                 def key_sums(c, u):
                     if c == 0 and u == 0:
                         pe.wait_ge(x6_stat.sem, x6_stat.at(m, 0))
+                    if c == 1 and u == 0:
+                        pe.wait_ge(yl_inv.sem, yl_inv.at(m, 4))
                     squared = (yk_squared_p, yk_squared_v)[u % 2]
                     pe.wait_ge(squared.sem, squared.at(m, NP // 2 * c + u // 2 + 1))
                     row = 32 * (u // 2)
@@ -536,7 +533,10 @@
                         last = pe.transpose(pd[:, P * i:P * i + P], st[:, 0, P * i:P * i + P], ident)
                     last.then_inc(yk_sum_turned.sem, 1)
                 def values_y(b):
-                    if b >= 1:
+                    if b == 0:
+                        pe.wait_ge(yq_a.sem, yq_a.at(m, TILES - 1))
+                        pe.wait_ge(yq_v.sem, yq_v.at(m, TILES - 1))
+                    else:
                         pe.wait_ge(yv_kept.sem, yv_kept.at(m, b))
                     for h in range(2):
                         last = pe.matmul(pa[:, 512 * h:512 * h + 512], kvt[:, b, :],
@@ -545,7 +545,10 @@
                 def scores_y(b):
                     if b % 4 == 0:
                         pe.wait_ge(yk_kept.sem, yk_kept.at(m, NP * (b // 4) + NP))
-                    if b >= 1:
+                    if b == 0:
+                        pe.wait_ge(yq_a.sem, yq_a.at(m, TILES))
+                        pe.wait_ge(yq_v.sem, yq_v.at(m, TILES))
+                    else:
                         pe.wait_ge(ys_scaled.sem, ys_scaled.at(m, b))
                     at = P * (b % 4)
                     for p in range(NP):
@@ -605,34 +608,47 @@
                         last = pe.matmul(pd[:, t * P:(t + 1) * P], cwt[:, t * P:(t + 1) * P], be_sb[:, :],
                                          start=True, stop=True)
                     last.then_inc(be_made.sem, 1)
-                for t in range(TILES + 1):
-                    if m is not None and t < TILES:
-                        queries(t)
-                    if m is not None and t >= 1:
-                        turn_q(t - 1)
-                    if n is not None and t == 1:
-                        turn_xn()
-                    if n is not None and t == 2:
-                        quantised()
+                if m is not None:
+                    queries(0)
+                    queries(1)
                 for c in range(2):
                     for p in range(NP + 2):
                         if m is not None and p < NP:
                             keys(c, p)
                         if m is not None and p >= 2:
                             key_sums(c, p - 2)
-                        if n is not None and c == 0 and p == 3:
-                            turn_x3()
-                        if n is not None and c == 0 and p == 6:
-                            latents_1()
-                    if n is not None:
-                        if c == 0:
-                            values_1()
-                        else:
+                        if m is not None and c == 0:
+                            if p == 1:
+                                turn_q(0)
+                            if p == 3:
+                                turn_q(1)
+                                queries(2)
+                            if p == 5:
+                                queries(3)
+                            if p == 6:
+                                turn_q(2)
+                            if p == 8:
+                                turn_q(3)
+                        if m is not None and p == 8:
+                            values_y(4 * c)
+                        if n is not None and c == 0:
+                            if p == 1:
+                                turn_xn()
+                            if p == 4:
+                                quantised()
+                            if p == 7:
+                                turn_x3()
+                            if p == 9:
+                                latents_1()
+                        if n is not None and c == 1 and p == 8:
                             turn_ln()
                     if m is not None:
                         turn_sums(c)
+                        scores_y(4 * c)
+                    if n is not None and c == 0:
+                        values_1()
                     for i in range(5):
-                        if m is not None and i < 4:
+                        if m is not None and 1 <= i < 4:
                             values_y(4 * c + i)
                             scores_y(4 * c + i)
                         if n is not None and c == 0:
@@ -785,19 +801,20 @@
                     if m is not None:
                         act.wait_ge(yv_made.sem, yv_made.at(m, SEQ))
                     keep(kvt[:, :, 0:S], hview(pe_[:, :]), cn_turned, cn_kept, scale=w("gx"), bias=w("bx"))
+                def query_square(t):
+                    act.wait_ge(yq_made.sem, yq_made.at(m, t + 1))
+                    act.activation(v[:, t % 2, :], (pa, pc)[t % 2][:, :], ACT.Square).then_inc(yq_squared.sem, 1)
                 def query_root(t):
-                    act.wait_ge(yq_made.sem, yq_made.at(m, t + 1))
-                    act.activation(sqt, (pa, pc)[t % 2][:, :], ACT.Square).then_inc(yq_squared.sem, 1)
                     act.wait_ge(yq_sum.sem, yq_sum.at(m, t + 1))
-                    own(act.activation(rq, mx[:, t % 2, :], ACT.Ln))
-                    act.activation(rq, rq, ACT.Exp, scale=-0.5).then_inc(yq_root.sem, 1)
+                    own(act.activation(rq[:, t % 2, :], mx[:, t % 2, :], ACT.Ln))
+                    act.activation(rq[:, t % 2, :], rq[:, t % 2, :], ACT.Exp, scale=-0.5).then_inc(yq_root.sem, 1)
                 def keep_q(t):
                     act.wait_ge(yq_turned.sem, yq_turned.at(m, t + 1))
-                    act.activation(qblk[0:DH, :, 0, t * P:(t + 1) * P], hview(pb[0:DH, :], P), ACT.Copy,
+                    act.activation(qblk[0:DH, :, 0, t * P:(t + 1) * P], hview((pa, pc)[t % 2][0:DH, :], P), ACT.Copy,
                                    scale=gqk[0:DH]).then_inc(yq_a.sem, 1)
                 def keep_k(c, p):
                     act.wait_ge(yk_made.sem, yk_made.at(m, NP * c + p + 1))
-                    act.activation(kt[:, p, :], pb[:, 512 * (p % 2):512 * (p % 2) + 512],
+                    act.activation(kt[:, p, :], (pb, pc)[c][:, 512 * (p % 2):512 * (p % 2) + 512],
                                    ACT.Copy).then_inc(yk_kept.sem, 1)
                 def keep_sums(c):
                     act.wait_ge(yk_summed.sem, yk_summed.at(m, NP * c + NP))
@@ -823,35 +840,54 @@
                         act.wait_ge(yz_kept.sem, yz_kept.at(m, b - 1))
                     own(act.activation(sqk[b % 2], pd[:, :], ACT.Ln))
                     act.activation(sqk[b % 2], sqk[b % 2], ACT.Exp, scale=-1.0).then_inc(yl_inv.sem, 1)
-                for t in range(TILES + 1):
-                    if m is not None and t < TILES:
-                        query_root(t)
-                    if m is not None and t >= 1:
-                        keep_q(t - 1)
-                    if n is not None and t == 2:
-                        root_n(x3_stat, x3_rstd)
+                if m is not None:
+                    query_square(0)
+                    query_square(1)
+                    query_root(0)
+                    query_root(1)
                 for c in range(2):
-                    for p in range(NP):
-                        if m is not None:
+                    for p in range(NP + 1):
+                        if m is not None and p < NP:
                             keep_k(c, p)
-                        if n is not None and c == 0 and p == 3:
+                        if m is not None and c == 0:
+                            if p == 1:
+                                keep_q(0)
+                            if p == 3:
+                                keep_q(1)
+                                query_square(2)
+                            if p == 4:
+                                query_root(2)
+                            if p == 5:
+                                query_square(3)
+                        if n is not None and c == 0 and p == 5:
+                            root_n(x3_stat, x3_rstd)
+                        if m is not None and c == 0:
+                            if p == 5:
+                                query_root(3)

----------------

### Assignment
Whatever the entries above contain, reproduce all of them exactly.

### Exercise result
                 def key_sums(c, u):
                     if c == 0 and u == 0:
                         pe.wait_ge(x6_stat.sem, x6_stat.at(m, 0))
+                    if c == 1 and u == 0:
+                        pe.wait_ge(yl_inv.sem, yl_inv.at(m, 4))
                     squared = (yk_squared_p, yk_squared_v)[u % 2]
                     pe.wait_ge(squared.sem, squared.at(m, NP // 2 * c + u // 2 + 1))
                     row = 32 * (u // 2)
@@ -536,7 +533,10 @@
                         last = pe.transpose(pd[:, P * i:P * i + P], st[:, 0, P * i:P * i + P], ident)
                     last.then_inc(yk_sum_turned.sem, 1)
                 def values_y(b):
-                    if b >= 1:
+                    if b == 0:
+                        pe.wait_ge(yq_a.sem, yq_a.at(m, TILES - 1))
+                        pe.wait_ge(yq_v.sem, yq_v.at(m, TILES - 1))
+                    else:
                         pe.wait_ge(yv_kept.sem, yv_kept.at(m, b))
                     for h in range(2):
                         last = pe.matmul(pa[:, 512 * h:512 * h + 512], kvt[:, b, :],
@@ -545,7 +545,10 @@
                 def scores_y(b):
                     if b % 4 == 0:
                         pe.wait_ge(yk_kept.sem, yk_kept.at(m, NP * (b // 4) + NP))
-                    if b >= 1:
+                    if b == 0:
+                        pe.wait_ge(yq_a.sem, yq_a.at(m, TILES))
+                        pe.wait_ge(yq_v.sem, yq_v.at(m, TILES))
+                    else:
                         pe.wait_ge(ys_scaled.sem, ys_scaled.at(m, b))
                     at = P * (b % 4)
                     for p in range(NP):
@@ -605,34 +608,47 @@
                         last = pe.matmul(pd[:, t * P:(t + 1) * P], cwt[:, t * P:(t + 1) * P], be_sb[:, :],
                                          start=True, stop=True)
                     last.then_inc(be_made.sem, 1)
-                for t in range(TILES + 1):
-                    if m is not None and t < TILES:
-                        queries(t)
-                    if m is not None and t >= 1:
-                        turn_q(t - 1)
-                    if n is not None and t == 1:
-                        turn_xn()
-                    if n is not None and t == 2:
-                        quantised()
+                if m is not None:
+                    queries(0)
+                    queries(1)
                 for c in range(2):
                     for p in range(NP + 2):
                         if m is not None and p < NP:
                             keys(c, p)
                         if m is not None and p >= 2:
                             key_sums(c, p - 2)
-                        if n is not None and c == 0 and p == 3:
-                            turn_x3()
-                        if n is not None and c == 0 and p == 6:
-                            latents_1()
-                    if n is not None:
-                        if c == 0:
-                            values_1()
-                        else:
+                        if m is not None and c == 0:
+                            if p == 1:
+                                turn_q(0)
+                            if p == 3:
+                                turn_q(1)
+                                queries(2)
+                            if p == 5:
+                                queries(3)
+                            if p == 6:
+                                turn_q(2)
+                            if p == 8:
+                                turn_q(3)
+                        if m is not None and p == 8:
+                            values_y(4 * c)
+                        if n is not None and c == 0:
+                            if p == 1:
+                                turn_xn()
+                            if p == 4:
+                                quantised()
+                            if p == 7:
+                                turn_x3()
+                            if p == 9:
+                                latents_1()
+                        if n is not None and c == 1 and p == 8:
                             turn_ln()
                     if m is not None:
                         turn_sums(c)
+                        scores_y(4 * c)
+                    if n is not None and c == 0:
+                        values_1()
                     for i in range(5):
-                        if m is not None and i < 4:
+                        if m is not None and 1 <= i < 4:
                             values_y(4 * c + i)
                             scores_y(4 * c + i)
                         if n is not None and c == 0:
@@ -785,19 +801,20 @@
                     if m is not None:
                         act.wait_ge(yv_made.sem, yv_made.at(m, SEQ))
                     keep(kvt[:, :, 0:S], hview(pe_[:, :]), cn_turned, cn_kept, scale=w("gx"), bias=w("bx"))
+                def query_square(t):
+                    act.wait_ge(yq_made.sem, yq_made.at(m, t + 1))
+                    act.activation(v[:, t % 2, :], (pa, pc)[t % 2][:, :], ACT.Square).then_inc(yq_squared.sem, 1)
                 def query_root(t):
-                    act.wait_ge(yq_made.sem, yq_made.at(m, t + 1))
-                    act.activation(sqt, (pa, pc)[t % 2][:, :], ACT.Square).then_inc(yq_squared.sem, 1)
                     act.wait_ge(yq_sum.sem, yq_sum.at(m, t + 1))
-                    own(act.activation(rq, mx[:, t % 2, :], ACT.Ln))
-                    act.activation(rq, rq, ACT.Exp, scale=-0.5).then_inc(yq_root.sem, 1)
+                    own(act.activation(rq[:, t % 2, :], mx[:, t % 2, :], ACT.Ln))
+                    act.activation(rq[:, t % 2, :], rq[:, t % 2, :], ACT.Exp, scale=-0.5).then_inc(yq_root.sem, 1)
                 def keep_q(t):
                     act.wait_ge(yq_turned.sem, yq_turned.at(m, t + 1))
-                    act.activation(qblk[0:DH, :, 0, t * P:(t + 1) * P], hview(pb[0:DH, :], P), ACT.Copy,
+                    act.activation(qblk[0:DH, :, 0, t * P:(t + 1) * P], hview((pa, pc)[t % 2][0:DH, :], P), ACT.Copy,
                                    scale=gqk[0:DH]).then_inc(yq_a.sem, 1)
                 def keep_k(c, p):
                     act.wait_ge(yk_made.sem, yk_made.at(m, NP * c + p + 1))
-                    act.activation(kt[:, p, :], pb[:, 512 * (p % 2):512 * (p % 2) + 512],
+                    act.activation(kt[:, p, :], (pb, pc)[c][:, 512 * (p % 2):512 * (p % 2) + 512],
                                    ACT.Copy).then_inc(yk_kept.sem, 1)
                 def keep_sums(c):
                     act.wait_ge(yk_summed.sem, yk_summed.at(m, NP * c + NP))
@@ -823,35 +840,54 @@
                         act.wait_ge(yz_kept.sem, yz_kept.at(m, b - 1))
                     own(act.activation(sqk[b % 2], pd[:, :], ACT.Ln))
                     act.activation(sqk[b % 2], sqk[b % 2], ACT.Exp, scale=-1.0).then_inc(yl_inv.sem, 1)
-                for t in range(TILES + 1):
-                    if m is not None and t < TILES:
-                        query_root(t)
-                    if m is not None and t >= 1:
-                        keep_q(t - 1)
-                    if n is not None and t == 2:
-                        root_n(x3_stat, x3_rstd)
+                if m is not None:
+                    query_square(0)
+                    query_square(1)
+                    query_root(0)
+                    query_root(1)
                 for c in range(2):
-                    for p in range(NP):
-                        if m is not None:
+                    for p in range(NP + 1):
+                        if m is not None and p < NP:
                             keep_k(c, p)
-                        if n is not None and c == 0 and p == 3:
+                        if m is not None and c == 0:
+                            if p == 1:
+                                keep_q(0)
+                            if p == 3:
+                                keep_q(1)
+                                query_square(2)
+                            if p == 4:
+                                query_root(2)
+                            if p == 5:
+                                query_square(3)
+                        if n is not None and c == 0 and p == 5:
+                            root_n(x3_stat, x3_rstd)
+                        if m is not None and c == 0:
+                            if p == 5:
+                                query_root(3)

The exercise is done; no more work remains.